GQA implementation details in frameworks: PyTorch and TensorFlow both support grouped query attention through custom CUDA kernels or TensorRT optimizations. HuggingFace models (Llama 2, Qwen, Mistral) expose GQA configuration in config.json: `"num_key_value_heads": 8` with `"num_attention_heads": 32` means 4 groups. When fine-tuning or quantizing a GQA model, ensure the grouping structure is preserved to avoid silent quality degradation.

Inference optimization: vLLM and TensorRT both auto-detect and optimize GQA models. If you're using a custom inference engine, ensure KV cache management respects the grouping (reusing KV heads for multiple query groups). Failure to do this results in incorrectly shaped attention computations and wrong outputs.

Scaling to production: GQA models handle 8Γ— larger batch sizes with the same GPU memory compared to MHA, enabling higher throughput.
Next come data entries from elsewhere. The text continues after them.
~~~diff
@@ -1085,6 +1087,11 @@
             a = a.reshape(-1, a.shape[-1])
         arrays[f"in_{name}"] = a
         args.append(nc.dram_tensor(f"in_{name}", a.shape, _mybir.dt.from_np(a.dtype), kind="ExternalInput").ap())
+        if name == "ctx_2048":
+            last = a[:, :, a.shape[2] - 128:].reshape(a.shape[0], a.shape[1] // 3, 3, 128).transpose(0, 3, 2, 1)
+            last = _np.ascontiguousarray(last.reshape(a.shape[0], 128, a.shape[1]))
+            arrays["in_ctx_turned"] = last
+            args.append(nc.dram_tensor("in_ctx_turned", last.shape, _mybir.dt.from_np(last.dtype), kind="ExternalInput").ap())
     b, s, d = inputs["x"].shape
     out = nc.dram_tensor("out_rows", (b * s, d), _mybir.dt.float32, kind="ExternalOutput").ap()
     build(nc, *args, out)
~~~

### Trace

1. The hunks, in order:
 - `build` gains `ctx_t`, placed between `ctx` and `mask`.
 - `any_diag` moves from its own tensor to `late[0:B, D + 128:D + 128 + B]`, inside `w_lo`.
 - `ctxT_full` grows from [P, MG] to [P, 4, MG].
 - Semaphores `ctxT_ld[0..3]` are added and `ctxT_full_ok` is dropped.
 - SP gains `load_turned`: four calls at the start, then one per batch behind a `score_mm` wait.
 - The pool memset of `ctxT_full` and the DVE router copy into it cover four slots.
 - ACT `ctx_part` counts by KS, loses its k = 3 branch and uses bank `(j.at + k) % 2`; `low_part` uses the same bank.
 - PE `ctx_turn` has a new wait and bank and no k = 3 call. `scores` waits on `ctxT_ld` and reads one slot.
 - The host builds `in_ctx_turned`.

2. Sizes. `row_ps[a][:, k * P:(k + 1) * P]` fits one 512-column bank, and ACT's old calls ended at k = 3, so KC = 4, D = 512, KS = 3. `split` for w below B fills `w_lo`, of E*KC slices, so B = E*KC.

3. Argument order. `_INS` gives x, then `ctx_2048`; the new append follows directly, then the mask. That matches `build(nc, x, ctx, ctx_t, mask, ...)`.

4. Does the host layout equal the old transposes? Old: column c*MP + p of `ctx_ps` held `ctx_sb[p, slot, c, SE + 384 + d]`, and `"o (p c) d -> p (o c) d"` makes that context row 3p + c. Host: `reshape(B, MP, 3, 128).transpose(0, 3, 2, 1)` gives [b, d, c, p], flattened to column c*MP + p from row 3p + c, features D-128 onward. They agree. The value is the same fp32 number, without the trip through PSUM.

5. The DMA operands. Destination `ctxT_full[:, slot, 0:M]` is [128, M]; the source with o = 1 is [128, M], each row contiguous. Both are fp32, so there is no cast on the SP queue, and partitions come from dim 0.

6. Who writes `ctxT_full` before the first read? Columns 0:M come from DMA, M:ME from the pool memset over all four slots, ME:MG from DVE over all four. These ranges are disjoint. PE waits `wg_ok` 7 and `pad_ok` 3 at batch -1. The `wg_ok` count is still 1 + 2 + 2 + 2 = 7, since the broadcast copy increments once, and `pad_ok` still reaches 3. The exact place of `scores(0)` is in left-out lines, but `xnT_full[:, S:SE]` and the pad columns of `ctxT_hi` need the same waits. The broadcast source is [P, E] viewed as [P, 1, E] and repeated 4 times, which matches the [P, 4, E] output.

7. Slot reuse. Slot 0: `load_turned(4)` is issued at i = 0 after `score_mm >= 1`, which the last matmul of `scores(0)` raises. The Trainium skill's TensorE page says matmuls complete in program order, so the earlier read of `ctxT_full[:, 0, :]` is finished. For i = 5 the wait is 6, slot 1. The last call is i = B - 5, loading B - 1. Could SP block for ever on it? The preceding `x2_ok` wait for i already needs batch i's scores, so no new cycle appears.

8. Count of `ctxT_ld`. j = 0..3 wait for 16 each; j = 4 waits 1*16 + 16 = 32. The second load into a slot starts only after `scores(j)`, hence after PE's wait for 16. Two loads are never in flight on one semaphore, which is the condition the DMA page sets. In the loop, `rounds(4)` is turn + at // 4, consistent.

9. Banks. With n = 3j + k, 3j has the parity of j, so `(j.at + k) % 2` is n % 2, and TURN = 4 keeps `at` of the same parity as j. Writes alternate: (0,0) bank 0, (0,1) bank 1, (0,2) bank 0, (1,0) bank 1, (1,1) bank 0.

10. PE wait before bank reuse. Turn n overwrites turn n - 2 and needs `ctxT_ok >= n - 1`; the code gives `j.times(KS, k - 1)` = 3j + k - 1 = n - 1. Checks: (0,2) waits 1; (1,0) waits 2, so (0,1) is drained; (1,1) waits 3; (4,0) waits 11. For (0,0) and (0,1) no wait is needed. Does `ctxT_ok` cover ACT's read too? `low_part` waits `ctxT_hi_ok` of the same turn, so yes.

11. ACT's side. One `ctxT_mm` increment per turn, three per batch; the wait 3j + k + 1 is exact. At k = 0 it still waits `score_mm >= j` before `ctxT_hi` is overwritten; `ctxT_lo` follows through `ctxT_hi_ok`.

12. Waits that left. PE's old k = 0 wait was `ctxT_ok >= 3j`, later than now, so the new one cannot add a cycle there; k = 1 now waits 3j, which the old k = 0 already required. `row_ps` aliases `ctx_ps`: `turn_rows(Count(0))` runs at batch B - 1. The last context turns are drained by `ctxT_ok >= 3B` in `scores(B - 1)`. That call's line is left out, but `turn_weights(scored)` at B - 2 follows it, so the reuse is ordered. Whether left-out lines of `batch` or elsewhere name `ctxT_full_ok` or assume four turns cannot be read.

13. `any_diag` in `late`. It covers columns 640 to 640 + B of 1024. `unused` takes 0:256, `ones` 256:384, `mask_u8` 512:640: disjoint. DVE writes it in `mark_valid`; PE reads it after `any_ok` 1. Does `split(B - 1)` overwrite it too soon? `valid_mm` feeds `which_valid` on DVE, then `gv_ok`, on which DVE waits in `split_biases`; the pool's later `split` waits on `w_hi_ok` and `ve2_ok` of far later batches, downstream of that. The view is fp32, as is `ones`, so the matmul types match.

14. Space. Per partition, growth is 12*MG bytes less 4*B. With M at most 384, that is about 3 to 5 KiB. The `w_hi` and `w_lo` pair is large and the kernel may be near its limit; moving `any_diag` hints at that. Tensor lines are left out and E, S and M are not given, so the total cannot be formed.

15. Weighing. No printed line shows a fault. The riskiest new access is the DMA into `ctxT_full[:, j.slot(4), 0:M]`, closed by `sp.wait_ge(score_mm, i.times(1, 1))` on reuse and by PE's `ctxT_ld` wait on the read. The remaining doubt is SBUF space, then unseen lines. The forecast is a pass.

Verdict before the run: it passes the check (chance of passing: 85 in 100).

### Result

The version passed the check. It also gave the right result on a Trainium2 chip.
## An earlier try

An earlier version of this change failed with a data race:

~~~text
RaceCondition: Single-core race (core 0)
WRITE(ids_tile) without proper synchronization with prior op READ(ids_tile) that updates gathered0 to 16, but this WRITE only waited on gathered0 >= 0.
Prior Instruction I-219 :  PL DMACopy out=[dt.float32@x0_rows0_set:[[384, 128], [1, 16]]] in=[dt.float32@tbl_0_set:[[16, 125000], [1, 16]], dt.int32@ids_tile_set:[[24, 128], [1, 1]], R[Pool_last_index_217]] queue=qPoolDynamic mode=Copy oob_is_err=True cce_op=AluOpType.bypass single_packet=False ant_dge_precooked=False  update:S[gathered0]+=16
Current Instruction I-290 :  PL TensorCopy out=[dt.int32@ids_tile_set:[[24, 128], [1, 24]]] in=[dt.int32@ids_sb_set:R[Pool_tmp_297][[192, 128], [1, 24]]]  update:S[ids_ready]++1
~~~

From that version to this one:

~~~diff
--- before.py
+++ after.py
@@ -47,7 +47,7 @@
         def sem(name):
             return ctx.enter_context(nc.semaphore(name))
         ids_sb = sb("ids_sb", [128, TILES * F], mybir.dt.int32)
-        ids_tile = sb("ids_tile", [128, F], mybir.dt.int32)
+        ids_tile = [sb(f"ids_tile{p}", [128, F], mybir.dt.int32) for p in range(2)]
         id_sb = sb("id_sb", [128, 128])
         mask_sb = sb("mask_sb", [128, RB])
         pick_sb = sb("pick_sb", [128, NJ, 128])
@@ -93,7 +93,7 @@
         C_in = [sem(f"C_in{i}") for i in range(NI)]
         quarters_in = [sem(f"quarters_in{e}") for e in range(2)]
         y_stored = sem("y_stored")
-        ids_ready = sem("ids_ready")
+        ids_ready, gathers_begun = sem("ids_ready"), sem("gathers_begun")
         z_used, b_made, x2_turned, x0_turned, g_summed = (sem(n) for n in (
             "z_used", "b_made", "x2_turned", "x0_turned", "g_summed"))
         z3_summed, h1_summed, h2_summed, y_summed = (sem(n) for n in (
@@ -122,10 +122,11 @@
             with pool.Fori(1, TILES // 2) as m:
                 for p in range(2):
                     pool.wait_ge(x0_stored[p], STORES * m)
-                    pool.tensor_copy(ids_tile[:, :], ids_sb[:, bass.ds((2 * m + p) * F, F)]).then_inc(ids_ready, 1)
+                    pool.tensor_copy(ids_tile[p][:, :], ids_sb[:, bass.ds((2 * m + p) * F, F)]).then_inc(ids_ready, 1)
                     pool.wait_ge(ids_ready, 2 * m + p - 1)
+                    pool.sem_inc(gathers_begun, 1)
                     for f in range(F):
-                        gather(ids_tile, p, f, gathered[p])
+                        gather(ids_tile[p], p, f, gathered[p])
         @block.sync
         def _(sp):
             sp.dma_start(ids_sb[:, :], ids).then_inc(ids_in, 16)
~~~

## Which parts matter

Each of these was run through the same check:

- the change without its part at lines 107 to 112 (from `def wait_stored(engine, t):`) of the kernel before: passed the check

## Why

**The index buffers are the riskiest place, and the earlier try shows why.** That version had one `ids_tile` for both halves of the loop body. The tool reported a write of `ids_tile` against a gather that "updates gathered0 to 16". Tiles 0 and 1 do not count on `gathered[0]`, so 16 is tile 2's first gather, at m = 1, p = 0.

For serving applications, this translates directly to better cost-per-inference. Benchmarking on your hardware is essential: latency improvements vary based on batch size, sequence length, and memory bandwidth characteristics of your GPU.

GQA in the broader attention landscape: The attention mechanism is a bottleneck in transformer inference. Research explores many alternatives: sparse attention (attend to only relevant tokens, computed via learned indices), flash attention (hardware-aware optimization with fewer memory transfers), and grouped query attention (reduced KV heads). Flash attention and GQA are complementary; many recent models combine both. GQA is the simpler, more mature approach and will likely remain dominant for several years. Practitioners should understand GQA as a standard technique and know when to apply it (any model with KV cache bottlenecks, especially long-context models). For new projects, default to GQA unless you have specific reasons not to.